Records excerpted from a collection
- - - -

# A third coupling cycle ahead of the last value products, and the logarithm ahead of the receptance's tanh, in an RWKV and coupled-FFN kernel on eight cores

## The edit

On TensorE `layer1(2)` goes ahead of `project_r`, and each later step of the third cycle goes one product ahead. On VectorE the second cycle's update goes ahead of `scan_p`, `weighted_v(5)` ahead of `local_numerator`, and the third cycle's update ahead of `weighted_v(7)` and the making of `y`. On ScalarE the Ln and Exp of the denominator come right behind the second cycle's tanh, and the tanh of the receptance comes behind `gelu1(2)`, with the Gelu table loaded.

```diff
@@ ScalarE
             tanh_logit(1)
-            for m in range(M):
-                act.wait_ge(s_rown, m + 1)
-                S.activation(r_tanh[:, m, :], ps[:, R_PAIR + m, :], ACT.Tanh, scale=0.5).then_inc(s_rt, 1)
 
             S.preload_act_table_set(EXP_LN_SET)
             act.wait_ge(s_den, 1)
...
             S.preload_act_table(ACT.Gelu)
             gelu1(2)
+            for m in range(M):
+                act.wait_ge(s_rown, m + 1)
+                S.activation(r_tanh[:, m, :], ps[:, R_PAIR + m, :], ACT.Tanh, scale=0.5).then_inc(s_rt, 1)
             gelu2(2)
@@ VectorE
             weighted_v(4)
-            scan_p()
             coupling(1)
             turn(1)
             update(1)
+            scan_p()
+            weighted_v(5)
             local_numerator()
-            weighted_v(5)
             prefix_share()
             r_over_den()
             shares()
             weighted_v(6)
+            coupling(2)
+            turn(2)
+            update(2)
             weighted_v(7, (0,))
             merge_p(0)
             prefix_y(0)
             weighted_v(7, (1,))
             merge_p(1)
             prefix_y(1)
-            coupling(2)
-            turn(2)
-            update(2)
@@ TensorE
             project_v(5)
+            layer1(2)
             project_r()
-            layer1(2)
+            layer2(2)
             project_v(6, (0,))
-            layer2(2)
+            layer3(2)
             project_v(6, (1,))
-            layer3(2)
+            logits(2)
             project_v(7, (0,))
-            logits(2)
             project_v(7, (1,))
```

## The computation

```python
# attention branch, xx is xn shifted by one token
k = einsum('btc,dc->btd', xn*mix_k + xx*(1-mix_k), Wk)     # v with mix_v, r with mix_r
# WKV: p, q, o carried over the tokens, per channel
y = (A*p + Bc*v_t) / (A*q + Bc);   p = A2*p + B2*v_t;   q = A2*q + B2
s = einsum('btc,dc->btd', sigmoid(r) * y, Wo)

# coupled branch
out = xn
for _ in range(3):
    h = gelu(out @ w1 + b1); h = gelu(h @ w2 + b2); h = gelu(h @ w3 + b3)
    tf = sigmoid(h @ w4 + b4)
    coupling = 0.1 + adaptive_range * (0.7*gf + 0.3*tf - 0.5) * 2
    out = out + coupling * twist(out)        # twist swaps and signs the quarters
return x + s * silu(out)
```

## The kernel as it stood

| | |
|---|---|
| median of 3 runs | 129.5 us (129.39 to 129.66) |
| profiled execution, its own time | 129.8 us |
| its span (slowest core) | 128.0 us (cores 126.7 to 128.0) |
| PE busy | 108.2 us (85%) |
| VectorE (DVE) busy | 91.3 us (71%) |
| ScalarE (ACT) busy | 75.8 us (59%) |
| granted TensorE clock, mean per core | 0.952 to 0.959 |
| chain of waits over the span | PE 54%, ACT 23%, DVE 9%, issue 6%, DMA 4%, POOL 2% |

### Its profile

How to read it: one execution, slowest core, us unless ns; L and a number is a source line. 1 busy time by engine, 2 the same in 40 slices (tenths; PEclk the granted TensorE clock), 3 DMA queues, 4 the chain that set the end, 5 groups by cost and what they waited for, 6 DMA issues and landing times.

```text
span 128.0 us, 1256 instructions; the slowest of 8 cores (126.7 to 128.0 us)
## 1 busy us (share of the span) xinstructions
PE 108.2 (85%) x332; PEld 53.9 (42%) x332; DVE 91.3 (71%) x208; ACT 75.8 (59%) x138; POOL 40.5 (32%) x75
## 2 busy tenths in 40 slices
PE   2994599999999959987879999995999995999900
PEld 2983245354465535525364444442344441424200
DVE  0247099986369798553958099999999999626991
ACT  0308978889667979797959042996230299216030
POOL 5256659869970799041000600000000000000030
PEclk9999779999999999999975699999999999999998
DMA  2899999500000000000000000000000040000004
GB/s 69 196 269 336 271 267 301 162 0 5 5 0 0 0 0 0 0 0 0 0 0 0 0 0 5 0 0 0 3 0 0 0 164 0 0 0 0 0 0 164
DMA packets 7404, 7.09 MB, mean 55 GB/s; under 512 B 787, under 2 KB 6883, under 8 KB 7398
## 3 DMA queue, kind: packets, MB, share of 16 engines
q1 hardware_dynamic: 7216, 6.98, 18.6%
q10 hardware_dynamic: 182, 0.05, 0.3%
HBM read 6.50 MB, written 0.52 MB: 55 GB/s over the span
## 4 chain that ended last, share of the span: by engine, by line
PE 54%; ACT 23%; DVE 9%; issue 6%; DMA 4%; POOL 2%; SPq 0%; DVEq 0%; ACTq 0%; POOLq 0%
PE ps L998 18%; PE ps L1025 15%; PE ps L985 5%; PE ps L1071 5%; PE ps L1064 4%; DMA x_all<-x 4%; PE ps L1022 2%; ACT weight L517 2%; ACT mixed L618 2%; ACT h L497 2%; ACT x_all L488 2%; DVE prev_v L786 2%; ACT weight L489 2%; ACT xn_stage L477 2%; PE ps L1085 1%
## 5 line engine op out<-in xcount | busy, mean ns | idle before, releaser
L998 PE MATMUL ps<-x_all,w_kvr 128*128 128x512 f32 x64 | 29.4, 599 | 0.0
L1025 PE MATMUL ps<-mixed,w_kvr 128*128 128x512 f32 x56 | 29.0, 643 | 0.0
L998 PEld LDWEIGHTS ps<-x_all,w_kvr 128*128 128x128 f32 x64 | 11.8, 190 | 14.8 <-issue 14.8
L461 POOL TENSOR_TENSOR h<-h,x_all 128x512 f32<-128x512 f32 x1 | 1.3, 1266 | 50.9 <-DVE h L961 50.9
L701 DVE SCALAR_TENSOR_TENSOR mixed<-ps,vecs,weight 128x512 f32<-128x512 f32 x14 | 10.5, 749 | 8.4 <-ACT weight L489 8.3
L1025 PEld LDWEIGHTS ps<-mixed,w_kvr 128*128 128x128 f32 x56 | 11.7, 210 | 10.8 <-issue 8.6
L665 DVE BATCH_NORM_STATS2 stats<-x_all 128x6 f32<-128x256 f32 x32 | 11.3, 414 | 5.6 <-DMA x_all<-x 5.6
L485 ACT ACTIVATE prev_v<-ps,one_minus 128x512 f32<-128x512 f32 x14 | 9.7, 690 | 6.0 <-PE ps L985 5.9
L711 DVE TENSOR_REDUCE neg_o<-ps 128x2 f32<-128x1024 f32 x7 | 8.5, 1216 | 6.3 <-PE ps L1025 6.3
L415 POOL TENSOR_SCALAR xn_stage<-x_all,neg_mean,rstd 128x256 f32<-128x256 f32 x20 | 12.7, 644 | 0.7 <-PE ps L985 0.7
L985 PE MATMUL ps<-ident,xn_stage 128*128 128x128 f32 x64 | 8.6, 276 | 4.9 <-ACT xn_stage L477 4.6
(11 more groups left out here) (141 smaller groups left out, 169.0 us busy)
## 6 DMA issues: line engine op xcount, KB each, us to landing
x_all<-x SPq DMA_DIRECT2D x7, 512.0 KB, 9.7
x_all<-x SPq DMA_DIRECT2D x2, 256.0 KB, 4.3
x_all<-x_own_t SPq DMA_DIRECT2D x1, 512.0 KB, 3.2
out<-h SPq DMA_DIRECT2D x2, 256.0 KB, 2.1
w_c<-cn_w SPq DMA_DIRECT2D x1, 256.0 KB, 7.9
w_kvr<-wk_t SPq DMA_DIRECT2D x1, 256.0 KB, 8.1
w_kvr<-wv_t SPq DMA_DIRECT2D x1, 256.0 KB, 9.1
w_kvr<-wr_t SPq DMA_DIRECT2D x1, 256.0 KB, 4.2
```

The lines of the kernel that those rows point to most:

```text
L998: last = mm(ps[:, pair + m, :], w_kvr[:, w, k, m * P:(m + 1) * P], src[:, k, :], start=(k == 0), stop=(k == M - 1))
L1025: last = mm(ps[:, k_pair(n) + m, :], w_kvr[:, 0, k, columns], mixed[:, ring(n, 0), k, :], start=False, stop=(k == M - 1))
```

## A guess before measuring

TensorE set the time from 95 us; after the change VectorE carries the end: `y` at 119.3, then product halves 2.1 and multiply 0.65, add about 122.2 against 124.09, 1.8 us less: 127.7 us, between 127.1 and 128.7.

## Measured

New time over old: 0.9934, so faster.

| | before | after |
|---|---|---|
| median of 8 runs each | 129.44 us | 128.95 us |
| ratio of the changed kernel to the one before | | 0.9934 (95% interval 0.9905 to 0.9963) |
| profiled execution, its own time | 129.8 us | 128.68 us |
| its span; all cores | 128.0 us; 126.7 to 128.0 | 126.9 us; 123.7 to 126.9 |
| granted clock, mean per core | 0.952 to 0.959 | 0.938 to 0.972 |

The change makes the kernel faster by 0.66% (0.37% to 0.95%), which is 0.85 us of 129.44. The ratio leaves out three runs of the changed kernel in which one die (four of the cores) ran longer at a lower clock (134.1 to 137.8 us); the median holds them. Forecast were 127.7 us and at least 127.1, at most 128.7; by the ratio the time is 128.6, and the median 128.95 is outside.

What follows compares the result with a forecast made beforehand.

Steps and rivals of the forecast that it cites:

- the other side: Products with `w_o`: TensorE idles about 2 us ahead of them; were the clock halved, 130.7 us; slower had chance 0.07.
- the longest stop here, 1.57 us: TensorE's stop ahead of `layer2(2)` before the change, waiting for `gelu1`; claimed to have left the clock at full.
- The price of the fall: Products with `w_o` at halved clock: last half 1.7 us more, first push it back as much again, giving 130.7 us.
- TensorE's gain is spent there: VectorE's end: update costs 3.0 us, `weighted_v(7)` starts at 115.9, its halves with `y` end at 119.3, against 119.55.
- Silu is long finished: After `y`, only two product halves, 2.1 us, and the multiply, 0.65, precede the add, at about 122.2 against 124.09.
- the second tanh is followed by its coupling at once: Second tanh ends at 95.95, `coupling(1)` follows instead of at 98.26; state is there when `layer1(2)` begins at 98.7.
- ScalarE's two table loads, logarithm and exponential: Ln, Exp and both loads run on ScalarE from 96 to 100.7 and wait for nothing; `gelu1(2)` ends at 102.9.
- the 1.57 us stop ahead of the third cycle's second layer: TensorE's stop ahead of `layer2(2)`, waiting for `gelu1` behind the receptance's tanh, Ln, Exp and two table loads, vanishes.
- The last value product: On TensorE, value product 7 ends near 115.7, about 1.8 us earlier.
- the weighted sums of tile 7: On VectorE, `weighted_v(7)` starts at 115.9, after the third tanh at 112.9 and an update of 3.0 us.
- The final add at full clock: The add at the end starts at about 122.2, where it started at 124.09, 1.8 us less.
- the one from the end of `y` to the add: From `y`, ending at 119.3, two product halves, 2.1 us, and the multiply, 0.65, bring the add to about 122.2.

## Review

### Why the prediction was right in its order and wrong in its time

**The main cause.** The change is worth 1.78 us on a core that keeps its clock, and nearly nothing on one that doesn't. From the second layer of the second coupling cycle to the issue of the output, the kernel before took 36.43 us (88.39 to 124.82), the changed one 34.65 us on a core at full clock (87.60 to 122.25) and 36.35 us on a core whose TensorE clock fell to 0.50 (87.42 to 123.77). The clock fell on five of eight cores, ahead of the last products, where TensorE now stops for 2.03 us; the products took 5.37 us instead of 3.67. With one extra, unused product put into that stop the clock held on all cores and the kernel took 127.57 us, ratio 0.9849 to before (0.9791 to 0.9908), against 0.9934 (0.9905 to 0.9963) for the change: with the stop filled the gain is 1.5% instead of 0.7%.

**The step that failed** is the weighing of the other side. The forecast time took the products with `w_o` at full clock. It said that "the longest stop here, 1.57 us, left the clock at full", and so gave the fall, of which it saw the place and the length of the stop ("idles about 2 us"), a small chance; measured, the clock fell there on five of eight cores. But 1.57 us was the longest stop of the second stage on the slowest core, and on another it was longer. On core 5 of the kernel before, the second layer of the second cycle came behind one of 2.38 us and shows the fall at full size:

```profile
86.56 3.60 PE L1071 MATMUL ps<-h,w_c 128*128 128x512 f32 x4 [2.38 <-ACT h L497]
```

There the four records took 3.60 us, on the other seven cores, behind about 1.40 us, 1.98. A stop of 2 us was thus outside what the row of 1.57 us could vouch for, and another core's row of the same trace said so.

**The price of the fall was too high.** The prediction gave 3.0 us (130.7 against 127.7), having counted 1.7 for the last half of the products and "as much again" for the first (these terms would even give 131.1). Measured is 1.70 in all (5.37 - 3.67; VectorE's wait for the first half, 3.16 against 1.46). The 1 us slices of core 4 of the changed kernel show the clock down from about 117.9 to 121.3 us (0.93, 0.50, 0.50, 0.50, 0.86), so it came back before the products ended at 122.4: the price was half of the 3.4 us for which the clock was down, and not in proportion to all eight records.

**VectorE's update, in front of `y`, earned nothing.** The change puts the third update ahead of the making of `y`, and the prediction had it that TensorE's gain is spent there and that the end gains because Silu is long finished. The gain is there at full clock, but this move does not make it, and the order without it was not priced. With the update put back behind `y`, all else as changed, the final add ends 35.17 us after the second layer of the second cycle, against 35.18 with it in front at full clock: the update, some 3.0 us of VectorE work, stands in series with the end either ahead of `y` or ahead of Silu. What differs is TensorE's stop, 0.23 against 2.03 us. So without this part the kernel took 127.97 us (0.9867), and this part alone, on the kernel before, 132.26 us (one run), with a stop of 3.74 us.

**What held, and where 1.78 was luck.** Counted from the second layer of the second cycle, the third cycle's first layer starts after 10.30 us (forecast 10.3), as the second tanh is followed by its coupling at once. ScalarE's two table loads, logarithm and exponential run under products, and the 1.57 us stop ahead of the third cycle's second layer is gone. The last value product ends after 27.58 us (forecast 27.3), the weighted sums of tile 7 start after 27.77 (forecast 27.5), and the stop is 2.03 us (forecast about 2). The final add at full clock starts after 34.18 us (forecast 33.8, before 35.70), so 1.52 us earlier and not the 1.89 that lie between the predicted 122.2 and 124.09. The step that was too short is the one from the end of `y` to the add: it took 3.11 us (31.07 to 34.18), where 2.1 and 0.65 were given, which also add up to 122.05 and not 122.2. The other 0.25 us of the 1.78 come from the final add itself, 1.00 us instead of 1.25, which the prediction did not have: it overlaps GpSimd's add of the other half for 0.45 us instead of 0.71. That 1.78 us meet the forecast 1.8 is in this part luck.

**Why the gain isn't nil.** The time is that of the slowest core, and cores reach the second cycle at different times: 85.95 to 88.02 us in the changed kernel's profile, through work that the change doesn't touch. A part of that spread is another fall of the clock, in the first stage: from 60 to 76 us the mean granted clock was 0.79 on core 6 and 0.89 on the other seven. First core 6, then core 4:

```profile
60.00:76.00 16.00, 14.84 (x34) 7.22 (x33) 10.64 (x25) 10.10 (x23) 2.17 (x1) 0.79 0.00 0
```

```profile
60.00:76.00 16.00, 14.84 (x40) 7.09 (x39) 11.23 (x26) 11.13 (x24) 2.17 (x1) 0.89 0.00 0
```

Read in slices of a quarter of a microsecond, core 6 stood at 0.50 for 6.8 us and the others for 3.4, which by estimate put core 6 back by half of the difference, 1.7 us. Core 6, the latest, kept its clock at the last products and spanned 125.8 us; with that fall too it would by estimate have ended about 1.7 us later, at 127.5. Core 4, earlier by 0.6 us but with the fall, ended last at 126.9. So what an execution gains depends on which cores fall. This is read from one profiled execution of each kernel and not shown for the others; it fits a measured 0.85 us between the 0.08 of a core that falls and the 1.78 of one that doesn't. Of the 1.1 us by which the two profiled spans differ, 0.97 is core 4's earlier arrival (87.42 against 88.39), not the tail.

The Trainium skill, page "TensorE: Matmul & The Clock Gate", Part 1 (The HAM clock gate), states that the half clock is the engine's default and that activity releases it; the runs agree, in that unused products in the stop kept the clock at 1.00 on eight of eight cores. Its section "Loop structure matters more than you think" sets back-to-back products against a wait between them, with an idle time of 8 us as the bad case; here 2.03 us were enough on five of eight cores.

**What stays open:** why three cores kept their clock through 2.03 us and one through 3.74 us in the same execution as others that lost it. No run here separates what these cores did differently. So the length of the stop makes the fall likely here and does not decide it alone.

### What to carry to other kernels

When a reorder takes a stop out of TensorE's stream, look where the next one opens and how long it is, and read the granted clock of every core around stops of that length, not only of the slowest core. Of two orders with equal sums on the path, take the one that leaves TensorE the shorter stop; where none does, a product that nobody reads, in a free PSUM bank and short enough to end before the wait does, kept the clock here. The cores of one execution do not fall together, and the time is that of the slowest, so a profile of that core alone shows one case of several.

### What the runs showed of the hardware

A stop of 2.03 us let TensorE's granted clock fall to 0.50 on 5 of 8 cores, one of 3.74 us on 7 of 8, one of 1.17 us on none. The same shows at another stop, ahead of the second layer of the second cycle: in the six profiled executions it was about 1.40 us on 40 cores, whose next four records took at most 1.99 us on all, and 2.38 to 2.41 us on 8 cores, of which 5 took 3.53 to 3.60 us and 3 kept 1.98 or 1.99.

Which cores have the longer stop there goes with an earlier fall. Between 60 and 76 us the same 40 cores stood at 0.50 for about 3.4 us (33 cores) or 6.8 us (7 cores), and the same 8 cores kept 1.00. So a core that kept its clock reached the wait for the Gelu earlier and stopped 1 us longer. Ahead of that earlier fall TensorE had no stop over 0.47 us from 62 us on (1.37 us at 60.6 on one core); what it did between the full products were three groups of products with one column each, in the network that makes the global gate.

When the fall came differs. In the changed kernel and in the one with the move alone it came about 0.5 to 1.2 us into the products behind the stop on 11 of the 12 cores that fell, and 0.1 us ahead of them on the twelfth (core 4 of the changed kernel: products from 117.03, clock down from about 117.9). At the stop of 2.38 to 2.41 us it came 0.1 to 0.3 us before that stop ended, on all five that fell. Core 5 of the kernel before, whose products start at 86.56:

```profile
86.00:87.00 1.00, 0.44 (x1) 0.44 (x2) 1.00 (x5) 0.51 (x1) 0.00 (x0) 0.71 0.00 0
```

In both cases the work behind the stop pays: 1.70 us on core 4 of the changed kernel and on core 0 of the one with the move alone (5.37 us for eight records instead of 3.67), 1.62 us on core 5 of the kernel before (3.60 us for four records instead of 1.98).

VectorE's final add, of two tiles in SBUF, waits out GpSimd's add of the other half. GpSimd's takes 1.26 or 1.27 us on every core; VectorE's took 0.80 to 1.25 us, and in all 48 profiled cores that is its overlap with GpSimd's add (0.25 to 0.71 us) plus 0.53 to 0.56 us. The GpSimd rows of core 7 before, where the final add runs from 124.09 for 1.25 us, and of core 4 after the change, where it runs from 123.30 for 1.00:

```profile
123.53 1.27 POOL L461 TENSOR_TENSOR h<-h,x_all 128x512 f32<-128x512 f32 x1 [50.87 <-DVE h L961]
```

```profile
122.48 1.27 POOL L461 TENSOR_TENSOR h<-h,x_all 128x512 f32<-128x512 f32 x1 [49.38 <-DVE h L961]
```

- - - -

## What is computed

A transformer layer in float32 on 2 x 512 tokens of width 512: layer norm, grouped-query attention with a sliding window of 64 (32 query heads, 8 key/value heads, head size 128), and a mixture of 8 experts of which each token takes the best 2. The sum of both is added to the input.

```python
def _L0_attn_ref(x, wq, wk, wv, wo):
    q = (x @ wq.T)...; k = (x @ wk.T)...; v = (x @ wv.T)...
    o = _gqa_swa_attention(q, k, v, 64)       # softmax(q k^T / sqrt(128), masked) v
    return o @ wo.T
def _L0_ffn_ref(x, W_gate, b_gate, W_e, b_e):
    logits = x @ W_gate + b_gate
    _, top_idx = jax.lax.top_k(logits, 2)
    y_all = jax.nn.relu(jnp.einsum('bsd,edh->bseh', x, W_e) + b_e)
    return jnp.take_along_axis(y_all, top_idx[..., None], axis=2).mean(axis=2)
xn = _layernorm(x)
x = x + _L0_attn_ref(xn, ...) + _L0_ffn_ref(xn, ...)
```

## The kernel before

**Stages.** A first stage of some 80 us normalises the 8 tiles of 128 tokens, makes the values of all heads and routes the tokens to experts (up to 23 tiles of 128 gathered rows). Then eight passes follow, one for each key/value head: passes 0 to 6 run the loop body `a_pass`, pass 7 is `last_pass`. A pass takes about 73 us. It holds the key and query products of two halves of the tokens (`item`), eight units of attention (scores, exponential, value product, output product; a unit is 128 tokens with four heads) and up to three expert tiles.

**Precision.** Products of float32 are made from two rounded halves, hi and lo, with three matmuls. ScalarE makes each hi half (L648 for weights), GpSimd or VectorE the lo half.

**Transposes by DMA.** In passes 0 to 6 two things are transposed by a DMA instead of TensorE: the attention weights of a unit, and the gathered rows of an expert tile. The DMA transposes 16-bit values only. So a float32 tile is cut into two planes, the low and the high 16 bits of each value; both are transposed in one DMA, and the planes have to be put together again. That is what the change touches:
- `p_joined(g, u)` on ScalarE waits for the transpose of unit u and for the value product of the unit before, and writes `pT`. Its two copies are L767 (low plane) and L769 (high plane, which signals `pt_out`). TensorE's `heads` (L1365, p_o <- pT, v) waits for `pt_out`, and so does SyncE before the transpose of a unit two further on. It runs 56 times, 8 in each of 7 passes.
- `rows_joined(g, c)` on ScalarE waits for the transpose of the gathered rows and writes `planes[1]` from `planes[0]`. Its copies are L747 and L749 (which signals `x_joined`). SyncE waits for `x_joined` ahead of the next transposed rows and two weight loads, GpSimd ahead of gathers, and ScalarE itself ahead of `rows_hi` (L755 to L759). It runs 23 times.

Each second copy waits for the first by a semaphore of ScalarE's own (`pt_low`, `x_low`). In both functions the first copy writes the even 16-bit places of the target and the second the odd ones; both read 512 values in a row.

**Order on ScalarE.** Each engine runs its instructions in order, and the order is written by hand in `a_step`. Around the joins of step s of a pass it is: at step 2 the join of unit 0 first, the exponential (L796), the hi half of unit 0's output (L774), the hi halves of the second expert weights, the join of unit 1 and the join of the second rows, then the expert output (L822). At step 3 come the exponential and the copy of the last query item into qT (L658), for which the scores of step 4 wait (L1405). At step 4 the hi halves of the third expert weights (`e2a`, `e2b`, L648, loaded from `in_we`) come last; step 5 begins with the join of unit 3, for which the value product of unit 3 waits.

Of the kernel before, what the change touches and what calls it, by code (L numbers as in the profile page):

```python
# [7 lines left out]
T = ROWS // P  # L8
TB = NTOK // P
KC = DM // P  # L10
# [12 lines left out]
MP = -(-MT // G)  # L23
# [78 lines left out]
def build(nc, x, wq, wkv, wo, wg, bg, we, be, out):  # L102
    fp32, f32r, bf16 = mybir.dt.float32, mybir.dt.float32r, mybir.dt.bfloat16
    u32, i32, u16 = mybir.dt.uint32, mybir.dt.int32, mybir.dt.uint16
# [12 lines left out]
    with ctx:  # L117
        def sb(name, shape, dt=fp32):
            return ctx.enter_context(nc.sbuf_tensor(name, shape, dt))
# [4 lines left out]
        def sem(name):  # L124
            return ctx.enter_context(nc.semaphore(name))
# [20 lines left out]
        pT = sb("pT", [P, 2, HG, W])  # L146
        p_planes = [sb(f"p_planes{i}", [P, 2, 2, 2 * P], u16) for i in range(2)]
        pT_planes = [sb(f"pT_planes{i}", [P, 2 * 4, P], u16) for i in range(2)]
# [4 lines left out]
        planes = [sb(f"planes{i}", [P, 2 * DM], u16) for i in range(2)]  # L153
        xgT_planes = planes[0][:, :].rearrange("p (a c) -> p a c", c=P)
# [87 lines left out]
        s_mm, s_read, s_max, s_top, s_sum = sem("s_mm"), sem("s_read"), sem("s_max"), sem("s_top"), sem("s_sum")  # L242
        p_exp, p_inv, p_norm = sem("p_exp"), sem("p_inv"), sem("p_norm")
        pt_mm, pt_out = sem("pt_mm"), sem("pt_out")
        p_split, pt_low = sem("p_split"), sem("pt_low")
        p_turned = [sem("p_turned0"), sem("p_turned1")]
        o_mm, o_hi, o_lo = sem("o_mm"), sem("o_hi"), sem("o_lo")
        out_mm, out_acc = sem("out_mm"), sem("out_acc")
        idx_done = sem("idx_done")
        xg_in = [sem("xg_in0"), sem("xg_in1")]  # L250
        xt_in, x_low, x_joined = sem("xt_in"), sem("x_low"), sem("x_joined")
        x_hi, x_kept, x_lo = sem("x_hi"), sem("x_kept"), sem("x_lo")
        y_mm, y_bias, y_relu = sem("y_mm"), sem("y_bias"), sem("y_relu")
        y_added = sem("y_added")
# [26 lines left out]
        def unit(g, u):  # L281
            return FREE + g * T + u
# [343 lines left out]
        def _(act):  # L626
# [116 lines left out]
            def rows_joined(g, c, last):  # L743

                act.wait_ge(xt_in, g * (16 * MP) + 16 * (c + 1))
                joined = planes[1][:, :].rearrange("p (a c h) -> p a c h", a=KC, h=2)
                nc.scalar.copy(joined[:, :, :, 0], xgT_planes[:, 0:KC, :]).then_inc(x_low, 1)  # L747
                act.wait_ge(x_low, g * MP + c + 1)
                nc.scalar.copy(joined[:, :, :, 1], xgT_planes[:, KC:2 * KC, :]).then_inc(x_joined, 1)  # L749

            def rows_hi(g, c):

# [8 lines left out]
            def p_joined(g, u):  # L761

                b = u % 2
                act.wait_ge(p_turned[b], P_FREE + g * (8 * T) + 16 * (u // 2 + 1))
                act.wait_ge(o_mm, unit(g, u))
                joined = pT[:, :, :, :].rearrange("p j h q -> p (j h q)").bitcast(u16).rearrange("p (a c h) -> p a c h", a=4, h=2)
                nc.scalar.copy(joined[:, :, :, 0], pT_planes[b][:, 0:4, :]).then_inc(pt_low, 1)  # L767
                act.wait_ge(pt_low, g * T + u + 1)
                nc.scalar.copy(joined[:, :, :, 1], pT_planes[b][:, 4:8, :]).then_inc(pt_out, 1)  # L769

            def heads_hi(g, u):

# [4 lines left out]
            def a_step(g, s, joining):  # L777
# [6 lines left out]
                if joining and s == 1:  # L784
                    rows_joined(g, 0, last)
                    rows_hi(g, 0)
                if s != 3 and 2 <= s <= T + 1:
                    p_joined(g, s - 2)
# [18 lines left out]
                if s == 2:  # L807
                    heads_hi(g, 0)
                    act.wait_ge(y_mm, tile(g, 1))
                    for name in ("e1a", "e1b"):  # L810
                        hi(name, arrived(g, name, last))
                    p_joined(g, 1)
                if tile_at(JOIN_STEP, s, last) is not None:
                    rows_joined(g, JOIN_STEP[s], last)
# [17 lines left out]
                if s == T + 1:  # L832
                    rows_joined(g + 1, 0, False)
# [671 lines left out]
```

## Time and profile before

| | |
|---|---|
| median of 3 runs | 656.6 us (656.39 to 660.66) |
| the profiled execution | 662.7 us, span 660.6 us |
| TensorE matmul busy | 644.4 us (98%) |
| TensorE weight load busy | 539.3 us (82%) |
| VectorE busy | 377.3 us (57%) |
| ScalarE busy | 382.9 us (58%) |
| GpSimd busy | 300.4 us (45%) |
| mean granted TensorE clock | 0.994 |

- - - -

**Task goal:** What lines of the preceding data include the string "name"? Pull them out.

**Result of this task:**
        def sb(name, shape, dt=fp32):
            return ctx.enter_context(nc.sbuf_tensor(name, shape, dt))
        def sem(name):  # L124
            return ctx.enter_context(nc.semaphore(name))
                    for name in ("e1a", "e1b"):  # L810
                        hi(name, arrived(g, name, last))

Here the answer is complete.